Tourism Research and Advocacy Centre (TRAC), a tourism think-tank and advocacy organization, which conducted the study on Ghanaian tourist attractions, believes that in order to create opportunities for tourism, the sector must among others, be declared a priority sector for the next five years.
A press statement issued by TRAC over the weekend in commemoration of this year’s World Tourism Day, indicated that if challenges facing the sector “can be overcome, tourism has a very bright potential as a tool for spearheading Ghana’s development.”
Marked every September 27, this year’s World Tourism Day celebration was on the theme “One Billion Tourists, One Billion Opportunities.”
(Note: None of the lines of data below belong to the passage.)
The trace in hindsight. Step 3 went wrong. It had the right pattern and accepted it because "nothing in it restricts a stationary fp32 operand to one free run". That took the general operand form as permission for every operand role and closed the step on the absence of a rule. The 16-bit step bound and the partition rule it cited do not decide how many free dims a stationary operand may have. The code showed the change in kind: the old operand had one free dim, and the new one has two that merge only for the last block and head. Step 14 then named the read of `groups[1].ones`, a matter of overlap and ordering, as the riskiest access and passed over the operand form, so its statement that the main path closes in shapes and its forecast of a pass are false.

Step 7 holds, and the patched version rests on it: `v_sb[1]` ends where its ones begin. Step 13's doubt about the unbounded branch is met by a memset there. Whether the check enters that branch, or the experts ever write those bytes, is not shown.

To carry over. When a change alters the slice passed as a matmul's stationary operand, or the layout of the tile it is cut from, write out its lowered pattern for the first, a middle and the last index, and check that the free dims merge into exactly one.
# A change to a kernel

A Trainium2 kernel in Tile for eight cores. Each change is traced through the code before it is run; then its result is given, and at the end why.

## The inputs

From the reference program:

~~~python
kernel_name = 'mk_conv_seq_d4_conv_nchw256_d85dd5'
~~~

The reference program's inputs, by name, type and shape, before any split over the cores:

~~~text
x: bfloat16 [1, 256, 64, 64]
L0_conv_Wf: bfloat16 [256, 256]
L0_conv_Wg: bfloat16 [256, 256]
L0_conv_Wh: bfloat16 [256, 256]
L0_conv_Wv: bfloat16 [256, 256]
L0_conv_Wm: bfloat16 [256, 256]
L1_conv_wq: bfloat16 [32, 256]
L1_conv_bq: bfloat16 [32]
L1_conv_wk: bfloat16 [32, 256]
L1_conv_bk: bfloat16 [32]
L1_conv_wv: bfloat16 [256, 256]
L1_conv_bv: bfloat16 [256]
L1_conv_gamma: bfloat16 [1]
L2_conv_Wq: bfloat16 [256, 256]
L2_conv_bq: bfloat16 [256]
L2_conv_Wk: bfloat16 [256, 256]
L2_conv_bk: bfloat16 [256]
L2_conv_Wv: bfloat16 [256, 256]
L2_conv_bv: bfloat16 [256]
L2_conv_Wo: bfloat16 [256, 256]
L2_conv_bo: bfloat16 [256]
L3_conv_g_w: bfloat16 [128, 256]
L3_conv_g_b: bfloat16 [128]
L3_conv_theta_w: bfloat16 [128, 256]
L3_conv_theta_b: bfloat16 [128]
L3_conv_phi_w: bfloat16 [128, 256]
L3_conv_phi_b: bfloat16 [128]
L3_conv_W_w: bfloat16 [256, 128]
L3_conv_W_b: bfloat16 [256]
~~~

The statement read by Prof. Kwaku Boakye, a researcher and an Executive Officer of TRAC, indicated that the study explored Ghana’s tourism experience over the past two or three decades in terms of tourist arrivals, earnings, economic indicators and opportunities for tourism.
On tourists arrival, it stated that although it has continuously increased over the past years, the marginal rate of growth over the last decade has been stagnating and that the more recent sharp dip, was between the year 2004/2005 after which the trade has since not recovered.
According to the statement, the marginal rate of increase in earnings has stayed flat over the last seven years.
On economic indicators, the study said the growth in supply factors from 1996 to 2001 era, has been faster than the post 2001 period, while contributions to the Gross Domestic Product ( GDP) has also dipped in marginal terms over the last five years.
According to the statement, over the past 30 years, tourism has created some opportunities in the form of business ownership and direct employment in tourism related facilities such as restaurants, hotel, attraction sites, and car rentals among others.
However, the opportunities, it said, have not been widespread particularly at the level of the host community and that such communities still remained unchanged after continuously receiving increased number of tourists.
On challenges plaguing the sector which may have accounted for the slowed growth, the statement enumerated limited number of attractions, limited experiences at the attractions coupled with poor access to such attractions.
Others, it said, were lack of professionalism especially among front level staff, poor marketing of attractions and hostile operating environment for tourism service providers, such as multiple taxes, high operating cost due to weak external challenges such as the present power challenges and financial climate.
The statement said though the United Nations World Tourism Organisation (UNWTO) forecasts a growth of three to four percent for 2015/2016 period, the figure for Ghana would be less and that arrivals in the country were expected to decline by at least five percent.
This, it noted, was due to the lingering effects of the Ebola crisis, rising concern of security especially in the sub-region relating to terrorism activities and locally, the recent Bunso walkway accident.
Other reasons it further enumerated were economic challenges in both demand and supply perspective, especially on the domestic front, narrow attraction offerings as well as hostile operating environment.
On the way forward, it suggested massive investment in tourism- related infrastructure, creation of stronger backward linkages especially with the agricultural sector, creation of new attractions, capacity building of host communities and regular training of frontline staff of tourism centres.